Good afternoon from the Philippines. I’m pretty new to Pinecone. When i run this code it seems that the metadata, ‘text’ is missing
# Embed and index dataset
batch_size = 100
for i in tqdm(range(0, len(data), batch_size)):
i_end = min(len(data), i+batch_size)
batch = data.iloc[i:i_end]
ids = [f"{x['doi']}-{x['chunk-id']}" for _, x in batch.iterrows()]

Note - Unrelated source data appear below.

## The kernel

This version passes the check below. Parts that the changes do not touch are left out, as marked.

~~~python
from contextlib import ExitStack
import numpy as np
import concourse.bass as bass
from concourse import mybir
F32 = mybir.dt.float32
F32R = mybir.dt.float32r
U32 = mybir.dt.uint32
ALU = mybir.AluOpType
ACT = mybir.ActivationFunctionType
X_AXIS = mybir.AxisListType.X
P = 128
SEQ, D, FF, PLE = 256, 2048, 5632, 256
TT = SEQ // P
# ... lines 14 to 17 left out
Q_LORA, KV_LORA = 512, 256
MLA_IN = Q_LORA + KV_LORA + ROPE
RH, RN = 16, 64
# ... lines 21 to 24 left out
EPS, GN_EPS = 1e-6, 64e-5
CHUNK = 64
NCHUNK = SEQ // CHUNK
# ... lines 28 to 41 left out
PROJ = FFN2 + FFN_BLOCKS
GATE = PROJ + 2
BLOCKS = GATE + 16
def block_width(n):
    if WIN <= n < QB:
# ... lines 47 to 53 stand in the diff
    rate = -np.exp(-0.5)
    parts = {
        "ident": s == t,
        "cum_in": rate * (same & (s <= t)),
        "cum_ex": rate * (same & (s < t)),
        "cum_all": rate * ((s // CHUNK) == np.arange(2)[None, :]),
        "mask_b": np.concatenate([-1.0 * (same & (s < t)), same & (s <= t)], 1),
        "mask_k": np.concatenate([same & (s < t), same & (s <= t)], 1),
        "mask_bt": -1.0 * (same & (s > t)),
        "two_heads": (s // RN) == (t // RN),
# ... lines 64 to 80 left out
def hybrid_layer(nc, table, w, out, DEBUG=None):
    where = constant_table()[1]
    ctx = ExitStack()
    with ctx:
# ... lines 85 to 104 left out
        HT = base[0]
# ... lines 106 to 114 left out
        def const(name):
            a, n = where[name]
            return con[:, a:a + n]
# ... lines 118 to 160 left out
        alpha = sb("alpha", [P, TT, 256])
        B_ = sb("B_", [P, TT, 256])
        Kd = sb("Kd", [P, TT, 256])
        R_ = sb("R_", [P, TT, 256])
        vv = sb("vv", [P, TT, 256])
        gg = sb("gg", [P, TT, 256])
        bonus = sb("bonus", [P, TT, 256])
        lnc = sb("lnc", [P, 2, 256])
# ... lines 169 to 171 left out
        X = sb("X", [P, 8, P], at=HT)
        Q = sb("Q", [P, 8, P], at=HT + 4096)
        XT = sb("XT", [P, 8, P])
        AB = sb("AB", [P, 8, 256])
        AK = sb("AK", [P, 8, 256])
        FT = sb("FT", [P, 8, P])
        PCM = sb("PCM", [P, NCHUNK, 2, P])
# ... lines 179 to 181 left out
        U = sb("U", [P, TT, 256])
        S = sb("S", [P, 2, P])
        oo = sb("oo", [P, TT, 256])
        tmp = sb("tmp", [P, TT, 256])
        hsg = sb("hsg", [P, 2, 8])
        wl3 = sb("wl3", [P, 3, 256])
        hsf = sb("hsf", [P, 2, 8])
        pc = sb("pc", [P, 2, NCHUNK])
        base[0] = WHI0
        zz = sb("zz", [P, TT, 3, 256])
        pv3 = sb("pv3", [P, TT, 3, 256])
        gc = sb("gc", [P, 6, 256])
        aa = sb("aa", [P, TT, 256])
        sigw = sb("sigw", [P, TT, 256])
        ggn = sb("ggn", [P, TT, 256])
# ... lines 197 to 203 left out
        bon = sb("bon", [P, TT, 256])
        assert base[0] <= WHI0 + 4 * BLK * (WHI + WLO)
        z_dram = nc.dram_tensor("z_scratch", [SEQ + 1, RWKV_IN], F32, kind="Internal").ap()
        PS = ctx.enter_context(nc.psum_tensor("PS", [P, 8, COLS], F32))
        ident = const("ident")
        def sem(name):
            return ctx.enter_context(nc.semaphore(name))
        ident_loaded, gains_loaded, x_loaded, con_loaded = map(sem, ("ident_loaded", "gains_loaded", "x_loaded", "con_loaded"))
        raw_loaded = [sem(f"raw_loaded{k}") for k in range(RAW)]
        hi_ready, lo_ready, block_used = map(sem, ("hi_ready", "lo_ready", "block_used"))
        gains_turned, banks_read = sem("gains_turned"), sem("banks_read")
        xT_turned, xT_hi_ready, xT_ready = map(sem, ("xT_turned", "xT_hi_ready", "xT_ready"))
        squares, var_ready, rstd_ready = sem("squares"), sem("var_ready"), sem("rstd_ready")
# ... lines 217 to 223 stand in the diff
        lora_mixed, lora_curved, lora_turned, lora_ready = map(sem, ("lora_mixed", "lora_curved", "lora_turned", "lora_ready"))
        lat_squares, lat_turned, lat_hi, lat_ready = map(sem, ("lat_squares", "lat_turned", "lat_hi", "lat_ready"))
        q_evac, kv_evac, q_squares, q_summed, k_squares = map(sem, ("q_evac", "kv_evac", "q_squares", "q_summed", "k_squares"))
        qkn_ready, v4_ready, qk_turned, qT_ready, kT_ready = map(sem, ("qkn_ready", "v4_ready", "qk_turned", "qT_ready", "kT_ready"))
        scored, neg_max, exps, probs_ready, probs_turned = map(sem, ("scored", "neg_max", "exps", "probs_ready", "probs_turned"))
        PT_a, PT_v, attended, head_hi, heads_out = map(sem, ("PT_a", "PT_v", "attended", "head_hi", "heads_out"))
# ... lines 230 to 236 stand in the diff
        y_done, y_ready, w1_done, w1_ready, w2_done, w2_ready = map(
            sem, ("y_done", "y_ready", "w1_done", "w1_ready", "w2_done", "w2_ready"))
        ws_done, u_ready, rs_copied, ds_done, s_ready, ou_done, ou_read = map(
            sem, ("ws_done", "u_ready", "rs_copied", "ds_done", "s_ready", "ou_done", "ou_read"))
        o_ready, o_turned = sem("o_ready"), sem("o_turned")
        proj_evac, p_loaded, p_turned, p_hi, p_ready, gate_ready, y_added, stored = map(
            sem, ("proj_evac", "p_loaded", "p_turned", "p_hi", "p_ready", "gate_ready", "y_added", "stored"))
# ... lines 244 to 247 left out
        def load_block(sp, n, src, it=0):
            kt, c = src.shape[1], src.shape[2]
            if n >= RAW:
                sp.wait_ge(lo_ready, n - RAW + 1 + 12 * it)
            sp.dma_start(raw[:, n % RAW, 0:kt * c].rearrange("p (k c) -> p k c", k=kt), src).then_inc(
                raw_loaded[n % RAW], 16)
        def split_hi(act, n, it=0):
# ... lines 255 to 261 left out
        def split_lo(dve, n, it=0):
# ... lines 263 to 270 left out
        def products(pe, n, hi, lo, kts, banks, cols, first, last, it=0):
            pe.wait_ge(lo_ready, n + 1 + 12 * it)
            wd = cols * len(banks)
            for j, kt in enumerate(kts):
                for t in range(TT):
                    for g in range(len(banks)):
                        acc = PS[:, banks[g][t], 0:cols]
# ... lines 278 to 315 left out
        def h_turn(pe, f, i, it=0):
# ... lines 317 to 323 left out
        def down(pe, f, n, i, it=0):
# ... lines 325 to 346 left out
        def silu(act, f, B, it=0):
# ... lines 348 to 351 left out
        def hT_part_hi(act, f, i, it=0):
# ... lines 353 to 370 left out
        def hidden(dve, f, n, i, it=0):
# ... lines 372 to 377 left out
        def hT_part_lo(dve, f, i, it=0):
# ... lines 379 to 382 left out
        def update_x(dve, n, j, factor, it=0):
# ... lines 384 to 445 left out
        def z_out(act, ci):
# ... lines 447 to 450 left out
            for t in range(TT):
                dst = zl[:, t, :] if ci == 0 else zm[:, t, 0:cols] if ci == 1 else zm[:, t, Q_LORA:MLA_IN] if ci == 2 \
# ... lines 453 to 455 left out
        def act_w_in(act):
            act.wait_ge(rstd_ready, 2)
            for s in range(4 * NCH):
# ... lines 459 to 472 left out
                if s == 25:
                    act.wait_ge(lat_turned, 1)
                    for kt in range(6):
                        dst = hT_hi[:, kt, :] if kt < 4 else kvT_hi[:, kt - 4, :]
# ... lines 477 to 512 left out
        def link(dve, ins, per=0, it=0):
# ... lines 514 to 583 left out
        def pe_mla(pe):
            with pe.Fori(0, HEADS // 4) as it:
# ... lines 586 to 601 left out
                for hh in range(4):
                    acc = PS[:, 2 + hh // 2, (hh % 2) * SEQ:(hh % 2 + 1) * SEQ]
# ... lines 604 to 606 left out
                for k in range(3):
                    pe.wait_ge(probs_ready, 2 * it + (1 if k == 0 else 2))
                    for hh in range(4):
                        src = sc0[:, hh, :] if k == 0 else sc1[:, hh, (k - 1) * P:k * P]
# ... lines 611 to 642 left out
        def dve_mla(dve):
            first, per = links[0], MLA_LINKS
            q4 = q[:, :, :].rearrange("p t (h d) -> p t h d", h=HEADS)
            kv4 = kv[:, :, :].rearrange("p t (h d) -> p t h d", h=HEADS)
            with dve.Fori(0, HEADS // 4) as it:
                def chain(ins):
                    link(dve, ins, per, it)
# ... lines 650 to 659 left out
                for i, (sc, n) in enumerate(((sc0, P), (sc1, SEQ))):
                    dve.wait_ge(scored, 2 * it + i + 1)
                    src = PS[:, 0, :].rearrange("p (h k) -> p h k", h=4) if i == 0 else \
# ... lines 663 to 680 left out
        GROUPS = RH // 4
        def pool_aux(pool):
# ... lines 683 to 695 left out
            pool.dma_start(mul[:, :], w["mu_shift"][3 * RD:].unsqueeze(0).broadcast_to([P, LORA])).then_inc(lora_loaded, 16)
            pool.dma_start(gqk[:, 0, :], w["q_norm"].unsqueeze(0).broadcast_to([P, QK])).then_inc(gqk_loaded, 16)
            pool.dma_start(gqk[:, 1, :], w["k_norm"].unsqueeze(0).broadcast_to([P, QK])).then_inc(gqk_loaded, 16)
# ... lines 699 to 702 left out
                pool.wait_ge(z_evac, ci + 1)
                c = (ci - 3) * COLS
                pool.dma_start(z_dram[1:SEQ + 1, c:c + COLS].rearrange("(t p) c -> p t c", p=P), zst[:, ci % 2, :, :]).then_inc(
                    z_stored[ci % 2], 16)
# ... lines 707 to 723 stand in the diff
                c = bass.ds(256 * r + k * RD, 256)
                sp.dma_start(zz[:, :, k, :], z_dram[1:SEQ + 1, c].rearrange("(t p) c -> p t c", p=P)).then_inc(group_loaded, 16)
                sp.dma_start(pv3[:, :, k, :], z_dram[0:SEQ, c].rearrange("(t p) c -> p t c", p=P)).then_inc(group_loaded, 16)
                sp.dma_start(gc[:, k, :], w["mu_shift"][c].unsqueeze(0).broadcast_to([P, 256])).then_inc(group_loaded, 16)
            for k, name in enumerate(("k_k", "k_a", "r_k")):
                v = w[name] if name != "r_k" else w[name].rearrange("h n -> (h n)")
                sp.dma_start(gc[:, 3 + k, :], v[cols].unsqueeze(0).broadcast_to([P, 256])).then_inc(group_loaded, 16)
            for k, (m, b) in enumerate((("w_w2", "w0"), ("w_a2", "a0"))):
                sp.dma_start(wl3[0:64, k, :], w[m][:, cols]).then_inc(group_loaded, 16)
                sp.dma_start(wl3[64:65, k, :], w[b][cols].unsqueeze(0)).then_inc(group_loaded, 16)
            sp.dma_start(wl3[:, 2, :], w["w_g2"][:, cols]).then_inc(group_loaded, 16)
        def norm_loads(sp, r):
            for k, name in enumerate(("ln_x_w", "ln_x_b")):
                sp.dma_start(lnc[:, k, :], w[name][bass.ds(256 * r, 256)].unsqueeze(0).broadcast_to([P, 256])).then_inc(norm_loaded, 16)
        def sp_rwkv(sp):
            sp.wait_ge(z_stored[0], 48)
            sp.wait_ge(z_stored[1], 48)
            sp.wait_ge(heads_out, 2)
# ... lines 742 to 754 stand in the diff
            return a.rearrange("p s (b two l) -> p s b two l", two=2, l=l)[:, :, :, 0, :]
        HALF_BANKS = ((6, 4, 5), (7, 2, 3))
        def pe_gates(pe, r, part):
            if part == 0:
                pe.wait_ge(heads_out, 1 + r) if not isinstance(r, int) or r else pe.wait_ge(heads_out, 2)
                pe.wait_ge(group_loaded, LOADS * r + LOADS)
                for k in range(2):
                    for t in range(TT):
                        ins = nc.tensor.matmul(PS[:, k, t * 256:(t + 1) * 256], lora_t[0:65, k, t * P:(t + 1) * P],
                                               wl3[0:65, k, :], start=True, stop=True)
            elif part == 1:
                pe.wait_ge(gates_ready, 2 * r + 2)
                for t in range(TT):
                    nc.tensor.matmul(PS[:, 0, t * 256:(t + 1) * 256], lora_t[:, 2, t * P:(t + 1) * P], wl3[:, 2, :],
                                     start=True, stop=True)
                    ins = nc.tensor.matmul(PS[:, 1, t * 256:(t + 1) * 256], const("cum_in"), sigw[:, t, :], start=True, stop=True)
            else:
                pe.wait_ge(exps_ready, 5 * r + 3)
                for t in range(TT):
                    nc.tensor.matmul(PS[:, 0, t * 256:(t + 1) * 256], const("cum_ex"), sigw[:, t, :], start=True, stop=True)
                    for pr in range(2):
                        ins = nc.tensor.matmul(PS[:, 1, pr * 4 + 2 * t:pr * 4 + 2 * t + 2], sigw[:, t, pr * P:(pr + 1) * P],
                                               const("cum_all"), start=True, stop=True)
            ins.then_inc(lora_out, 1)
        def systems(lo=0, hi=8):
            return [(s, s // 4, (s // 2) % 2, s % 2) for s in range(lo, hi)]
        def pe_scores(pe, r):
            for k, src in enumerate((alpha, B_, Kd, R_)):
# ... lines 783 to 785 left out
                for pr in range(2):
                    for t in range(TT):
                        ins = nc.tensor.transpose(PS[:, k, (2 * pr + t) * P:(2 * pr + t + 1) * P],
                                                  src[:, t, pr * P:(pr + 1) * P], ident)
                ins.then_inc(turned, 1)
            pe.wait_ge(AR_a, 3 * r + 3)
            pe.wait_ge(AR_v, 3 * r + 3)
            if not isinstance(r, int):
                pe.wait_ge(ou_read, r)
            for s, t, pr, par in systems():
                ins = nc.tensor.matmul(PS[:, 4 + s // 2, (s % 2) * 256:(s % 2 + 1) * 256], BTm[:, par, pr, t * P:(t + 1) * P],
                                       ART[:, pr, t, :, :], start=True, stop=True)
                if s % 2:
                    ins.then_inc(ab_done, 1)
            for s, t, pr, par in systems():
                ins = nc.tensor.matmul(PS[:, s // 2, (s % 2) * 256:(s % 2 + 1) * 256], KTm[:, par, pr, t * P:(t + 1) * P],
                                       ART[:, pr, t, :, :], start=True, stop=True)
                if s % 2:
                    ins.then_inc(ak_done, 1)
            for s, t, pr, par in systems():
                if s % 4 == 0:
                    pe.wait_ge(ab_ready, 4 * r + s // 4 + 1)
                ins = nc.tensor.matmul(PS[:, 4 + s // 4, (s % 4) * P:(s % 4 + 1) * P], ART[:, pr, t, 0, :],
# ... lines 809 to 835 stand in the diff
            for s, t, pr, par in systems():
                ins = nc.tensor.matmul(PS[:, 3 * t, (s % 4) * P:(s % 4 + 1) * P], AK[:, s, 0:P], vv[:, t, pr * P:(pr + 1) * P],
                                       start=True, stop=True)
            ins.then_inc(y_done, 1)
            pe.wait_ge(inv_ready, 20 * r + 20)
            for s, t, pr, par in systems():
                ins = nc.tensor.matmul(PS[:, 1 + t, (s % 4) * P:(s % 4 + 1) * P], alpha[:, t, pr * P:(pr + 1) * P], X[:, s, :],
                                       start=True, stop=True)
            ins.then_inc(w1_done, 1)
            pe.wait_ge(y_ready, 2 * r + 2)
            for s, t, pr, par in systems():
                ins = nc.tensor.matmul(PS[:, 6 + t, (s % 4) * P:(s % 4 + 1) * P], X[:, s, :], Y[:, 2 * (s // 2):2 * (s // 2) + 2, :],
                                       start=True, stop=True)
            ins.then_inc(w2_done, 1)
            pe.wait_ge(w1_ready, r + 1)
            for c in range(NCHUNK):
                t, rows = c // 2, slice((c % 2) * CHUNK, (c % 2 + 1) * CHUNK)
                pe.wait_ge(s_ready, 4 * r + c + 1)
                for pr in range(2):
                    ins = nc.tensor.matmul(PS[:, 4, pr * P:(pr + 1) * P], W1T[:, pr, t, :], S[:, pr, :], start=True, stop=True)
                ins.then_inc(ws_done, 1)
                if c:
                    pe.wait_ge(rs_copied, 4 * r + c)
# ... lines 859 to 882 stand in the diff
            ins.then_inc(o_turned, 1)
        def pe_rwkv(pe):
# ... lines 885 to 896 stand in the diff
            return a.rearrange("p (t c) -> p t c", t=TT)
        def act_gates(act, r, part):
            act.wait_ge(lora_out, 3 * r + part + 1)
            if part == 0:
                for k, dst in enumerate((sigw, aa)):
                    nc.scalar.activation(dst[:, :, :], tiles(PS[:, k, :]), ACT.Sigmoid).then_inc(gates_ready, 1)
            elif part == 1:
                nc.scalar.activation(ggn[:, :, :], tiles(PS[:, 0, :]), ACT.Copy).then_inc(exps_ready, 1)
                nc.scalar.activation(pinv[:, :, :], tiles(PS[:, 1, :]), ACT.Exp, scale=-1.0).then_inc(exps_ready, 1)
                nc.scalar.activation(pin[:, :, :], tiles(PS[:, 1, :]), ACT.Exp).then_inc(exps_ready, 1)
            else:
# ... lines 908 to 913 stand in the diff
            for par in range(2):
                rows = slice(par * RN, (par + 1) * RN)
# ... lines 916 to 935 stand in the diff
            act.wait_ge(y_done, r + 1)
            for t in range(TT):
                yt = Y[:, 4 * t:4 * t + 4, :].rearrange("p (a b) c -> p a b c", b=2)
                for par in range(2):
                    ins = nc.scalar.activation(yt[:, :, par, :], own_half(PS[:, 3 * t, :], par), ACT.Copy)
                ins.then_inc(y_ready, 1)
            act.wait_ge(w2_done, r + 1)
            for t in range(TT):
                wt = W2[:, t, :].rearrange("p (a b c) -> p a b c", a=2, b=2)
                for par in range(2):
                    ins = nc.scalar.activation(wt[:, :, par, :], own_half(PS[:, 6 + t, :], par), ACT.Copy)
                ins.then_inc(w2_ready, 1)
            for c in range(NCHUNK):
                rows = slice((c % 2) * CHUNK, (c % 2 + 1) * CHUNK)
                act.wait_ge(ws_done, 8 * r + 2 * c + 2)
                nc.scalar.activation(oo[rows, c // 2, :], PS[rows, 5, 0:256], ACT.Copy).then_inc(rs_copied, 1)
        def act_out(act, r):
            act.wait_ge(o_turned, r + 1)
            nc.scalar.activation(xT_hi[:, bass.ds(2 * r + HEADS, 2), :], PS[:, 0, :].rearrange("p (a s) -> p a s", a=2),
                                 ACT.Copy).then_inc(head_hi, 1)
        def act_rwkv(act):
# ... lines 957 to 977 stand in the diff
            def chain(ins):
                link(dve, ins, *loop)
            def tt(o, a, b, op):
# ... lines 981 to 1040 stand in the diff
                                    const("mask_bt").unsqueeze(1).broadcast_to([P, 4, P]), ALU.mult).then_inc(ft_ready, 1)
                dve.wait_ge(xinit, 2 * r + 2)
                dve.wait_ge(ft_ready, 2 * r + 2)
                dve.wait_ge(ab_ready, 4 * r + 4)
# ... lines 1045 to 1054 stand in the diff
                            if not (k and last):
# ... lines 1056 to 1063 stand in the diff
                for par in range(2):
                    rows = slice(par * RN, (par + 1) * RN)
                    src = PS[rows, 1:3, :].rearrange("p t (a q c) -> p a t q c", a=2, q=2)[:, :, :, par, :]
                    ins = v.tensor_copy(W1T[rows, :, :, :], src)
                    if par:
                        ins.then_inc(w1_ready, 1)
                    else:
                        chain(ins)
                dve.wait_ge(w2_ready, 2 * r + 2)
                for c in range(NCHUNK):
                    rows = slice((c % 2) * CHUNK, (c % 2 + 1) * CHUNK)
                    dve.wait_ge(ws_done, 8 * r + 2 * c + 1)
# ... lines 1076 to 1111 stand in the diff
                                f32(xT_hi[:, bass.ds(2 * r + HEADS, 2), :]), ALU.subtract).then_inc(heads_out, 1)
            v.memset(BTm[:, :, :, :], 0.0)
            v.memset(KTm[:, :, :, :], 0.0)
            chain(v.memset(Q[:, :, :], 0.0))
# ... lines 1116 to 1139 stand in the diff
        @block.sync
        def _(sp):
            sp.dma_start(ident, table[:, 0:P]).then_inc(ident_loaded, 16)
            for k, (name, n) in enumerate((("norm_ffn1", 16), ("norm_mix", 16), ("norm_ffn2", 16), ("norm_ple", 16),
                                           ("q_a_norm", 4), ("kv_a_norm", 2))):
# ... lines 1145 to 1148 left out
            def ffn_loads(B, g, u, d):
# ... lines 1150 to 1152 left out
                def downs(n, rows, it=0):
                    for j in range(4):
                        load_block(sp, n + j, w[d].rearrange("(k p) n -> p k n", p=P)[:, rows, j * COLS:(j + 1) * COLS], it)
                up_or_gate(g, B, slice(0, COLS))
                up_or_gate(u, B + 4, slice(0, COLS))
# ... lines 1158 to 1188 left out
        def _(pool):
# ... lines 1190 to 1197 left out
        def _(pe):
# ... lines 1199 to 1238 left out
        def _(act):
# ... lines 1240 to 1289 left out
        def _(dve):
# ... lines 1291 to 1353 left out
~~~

texts = [x['chunk'] for _, x in batch.iterrows()]
embeds = embed_model.embed_documents(texts)
metadata = [{'text': x['chunk'], 'source': x['source'], 'title': x['title']} for _, x in batch.iterrows()]
index.upsert(vectors=zip(ids, embeds, metadata))
text_field = "text"
# Initialize vector store
vectorstore = PineconeVectorStore(index, embed_model, text_field)
# Define function to augment prompt with context
def augment_prompt(query: str):
results = vectorstore.similarity_search(query, k=3)
for result in results:
print("Available keys in metadata:", result.metadata)
source_knowledge = "\n".join([x.metadata.get('text', 'No text available in metadata') for x in results])
augmented_prompt = f"""Using the contexts below, answer the query.
Contexts:
{source_knowledge}
Query: {query}"""
return augmented_prompt
It returns these results
Available keys in metadata: dict_keys([‘source’, ‘title’])
Available keys in metadata: dict_keys([‘source’, ‘title’])
Available keys in metadata: dict_keys([‘source’, ‘title’])
In my vector db, i’ve already upserted the text, source, and title with no issue. It’s just when i retrieve the metadata that there happens to be an issue. I’m trying to build a chatbot if it’s any relevant.